===== The data
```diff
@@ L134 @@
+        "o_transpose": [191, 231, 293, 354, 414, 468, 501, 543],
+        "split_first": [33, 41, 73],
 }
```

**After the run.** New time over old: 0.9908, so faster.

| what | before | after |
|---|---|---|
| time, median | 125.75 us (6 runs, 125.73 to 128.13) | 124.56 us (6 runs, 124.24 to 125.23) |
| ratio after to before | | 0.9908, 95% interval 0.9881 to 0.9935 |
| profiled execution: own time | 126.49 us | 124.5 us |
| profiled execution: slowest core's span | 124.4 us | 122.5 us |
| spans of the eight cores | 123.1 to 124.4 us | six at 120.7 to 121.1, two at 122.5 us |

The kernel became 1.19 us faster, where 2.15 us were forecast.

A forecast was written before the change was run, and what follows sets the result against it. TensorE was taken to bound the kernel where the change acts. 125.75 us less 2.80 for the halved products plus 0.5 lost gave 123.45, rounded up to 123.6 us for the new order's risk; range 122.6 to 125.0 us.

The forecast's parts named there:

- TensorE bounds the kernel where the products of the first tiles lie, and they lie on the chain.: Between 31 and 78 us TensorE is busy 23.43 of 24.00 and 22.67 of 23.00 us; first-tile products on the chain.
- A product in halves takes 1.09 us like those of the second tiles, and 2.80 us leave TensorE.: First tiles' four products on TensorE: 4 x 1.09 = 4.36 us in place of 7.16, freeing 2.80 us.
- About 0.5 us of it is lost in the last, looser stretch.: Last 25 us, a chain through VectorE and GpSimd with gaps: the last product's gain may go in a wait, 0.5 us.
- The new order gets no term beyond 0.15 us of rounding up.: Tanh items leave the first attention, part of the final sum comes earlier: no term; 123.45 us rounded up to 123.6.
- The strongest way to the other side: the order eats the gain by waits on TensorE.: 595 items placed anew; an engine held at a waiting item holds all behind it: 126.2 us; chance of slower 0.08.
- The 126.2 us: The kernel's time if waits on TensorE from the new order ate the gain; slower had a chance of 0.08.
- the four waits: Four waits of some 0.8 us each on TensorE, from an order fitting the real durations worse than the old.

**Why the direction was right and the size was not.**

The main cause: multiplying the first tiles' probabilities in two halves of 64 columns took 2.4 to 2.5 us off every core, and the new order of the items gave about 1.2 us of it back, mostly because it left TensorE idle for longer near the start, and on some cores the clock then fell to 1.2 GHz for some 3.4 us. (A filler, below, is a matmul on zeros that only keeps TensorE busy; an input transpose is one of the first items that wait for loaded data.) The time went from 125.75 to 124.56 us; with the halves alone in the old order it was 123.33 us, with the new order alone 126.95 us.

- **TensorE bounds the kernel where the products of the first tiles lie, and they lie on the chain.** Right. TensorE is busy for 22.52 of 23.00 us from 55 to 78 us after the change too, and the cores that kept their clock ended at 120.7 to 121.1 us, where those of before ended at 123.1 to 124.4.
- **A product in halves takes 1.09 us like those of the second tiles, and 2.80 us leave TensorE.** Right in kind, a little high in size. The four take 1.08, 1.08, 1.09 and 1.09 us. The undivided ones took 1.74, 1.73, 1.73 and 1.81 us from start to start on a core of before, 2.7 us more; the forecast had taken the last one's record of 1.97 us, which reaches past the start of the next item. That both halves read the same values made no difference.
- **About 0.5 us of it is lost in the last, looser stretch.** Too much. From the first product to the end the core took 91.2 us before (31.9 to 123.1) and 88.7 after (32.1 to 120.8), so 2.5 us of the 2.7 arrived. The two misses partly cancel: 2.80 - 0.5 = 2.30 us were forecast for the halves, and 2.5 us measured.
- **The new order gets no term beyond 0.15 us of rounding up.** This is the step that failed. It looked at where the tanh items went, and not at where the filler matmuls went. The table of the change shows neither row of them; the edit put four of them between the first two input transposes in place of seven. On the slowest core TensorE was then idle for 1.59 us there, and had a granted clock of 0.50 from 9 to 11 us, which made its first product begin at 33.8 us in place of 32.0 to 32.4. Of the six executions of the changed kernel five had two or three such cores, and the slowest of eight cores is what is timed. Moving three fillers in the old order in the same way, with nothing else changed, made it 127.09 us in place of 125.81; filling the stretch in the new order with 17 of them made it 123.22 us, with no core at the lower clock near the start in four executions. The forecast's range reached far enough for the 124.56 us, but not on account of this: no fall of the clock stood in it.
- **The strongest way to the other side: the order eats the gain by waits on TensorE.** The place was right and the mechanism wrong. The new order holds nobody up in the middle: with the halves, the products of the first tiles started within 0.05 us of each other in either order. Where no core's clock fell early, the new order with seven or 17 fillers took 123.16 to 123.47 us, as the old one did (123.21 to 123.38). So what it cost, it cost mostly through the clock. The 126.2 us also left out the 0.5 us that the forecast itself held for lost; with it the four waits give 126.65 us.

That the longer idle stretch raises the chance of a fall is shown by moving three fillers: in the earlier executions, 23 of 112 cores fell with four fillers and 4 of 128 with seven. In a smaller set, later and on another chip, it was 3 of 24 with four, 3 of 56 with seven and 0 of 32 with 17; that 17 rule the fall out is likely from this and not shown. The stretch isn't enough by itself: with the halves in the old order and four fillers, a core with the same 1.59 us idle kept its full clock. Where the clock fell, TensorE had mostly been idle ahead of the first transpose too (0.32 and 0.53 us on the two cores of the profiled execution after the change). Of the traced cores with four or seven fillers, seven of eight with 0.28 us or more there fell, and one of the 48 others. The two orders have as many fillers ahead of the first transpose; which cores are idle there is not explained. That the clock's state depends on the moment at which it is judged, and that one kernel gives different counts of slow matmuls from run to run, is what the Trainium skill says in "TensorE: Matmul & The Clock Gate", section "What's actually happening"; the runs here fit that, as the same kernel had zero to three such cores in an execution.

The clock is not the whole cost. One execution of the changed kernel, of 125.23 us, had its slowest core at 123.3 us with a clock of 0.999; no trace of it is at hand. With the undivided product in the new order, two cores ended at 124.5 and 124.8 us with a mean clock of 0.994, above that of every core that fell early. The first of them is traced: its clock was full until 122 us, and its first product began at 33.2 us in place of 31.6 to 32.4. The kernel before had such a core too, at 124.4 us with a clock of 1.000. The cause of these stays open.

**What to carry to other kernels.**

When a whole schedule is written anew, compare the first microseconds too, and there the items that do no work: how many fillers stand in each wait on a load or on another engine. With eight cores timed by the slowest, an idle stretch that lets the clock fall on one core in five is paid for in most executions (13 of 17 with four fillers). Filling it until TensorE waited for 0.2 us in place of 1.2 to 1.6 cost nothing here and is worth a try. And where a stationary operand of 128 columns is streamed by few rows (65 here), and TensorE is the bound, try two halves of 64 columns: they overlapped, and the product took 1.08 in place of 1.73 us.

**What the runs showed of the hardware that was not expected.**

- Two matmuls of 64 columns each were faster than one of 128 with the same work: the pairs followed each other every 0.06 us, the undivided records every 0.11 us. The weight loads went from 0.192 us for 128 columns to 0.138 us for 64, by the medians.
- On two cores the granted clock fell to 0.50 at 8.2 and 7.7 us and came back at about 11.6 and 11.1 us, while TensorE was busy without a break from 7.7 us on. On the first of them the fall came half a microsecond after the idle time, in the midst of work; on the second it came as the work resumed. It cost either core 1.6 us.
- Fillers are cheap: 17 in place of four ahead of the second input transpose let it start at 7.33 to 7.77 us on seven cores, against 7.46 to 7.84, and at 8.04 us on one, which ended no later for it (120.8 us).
==========
===== The data
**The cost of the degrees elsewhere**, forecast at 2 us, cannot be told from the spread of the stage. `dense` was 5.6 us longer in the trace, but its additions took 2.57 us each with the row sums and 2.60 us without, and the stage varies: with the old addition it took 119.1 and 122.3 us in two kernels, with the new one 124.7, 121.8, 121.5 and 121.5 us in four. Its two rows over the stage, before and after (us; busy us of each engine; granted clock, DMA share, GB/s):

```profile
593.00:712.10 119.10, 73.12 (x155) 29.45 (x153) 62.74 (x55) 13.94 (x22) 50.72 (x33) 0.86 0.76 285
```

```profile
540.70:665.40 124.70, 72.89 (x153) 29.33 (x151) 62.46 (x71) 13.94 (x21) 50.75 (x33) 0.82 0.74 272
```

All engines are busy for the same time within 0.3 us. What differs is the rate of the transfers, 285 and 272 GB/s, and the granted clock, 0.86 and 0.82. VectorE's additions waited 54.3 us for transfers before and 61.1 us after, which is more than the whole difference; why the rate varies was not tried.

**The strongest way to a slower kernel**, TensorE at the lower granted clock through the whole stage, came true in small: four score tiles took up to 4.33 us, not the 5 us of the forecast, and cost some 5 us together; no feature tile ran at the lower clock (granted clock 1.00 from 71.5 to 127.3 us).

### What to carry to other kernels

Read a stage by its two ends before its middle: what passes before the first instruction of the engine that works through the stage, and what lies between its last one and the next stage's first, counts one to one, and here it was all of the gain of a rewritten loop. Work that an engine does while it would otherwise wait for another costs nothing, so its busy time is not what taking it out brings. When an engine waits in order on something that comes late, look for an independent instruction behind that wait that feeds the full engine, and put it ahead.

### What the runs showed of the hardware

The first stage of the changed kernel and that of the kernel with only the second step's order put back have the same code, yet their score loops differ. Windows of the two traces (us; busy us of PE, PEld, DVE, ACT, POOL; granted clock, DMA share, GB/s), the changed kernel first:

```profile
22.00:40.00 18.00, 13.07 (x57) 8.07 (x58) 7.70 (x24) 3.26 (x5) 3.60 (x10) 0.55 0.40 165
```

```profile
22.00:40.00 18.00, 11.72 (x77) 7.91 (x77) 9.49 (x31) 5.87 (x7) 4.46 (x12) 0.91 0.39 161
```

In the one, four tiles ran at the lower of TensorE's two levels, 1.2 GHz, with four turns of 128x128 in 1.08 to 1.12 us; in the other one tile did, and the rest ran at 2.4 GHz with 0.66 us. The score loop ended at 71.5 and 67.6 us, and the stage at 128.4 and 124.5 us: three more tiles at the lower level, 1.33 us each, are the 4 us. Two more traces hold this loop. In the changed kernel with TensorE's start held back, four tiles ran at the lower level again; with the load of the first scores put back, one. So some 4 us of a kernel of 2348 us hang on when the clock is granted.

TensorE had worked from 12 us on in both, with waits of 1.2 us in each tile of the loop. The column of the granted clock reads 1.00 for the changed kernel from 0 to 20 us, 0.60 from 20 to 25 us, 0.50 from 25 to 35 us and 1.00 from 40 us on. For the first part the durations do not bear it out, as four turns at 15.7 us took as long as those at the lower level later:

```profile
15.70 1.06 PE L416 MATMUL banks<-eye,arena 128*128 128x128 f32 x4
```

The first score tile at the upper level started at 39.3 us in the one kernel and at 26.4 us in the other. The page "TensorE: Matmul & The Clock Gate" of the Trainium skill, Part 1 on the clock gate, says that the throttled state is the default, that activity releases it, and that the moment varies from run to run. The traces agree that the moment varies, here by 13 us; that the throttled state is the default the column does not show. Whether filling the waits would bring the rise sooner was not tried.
==========
▶ [Exercise instructions]:
Among the lines above, return each one holding the string "gave".

▶ [Expected output]:
A forecast was written before the change was run, and what follows sets the result against it. TensorE was taken to bound the kernel where the change acts. 125.75 us less 2.80 for the halved products plus 0.5 lost gave 123.45, rounded up to 123.6 us for the new order's risk; range 122.6 to 125.0 us.
The main cause: multiplying the first tiles' probabilities in two halves of 64 columns took 2.4 to 2.5 us off every core, and the new order of the items gave about 1.2 us of it back, mostly because it left TensorE idle for longer near the start, and on some cores the clock then fell to 1.2 GHz for some 3.4 us. (A filler, below, is a matmul on zeros that only keeps TensorE busy; an input transpose is one of the first items that wait for loaded data.) The time went from 125.75 to 124.56 us; with the halves alone in the old order it was 123.33 us, with the new order alone 126.95 us.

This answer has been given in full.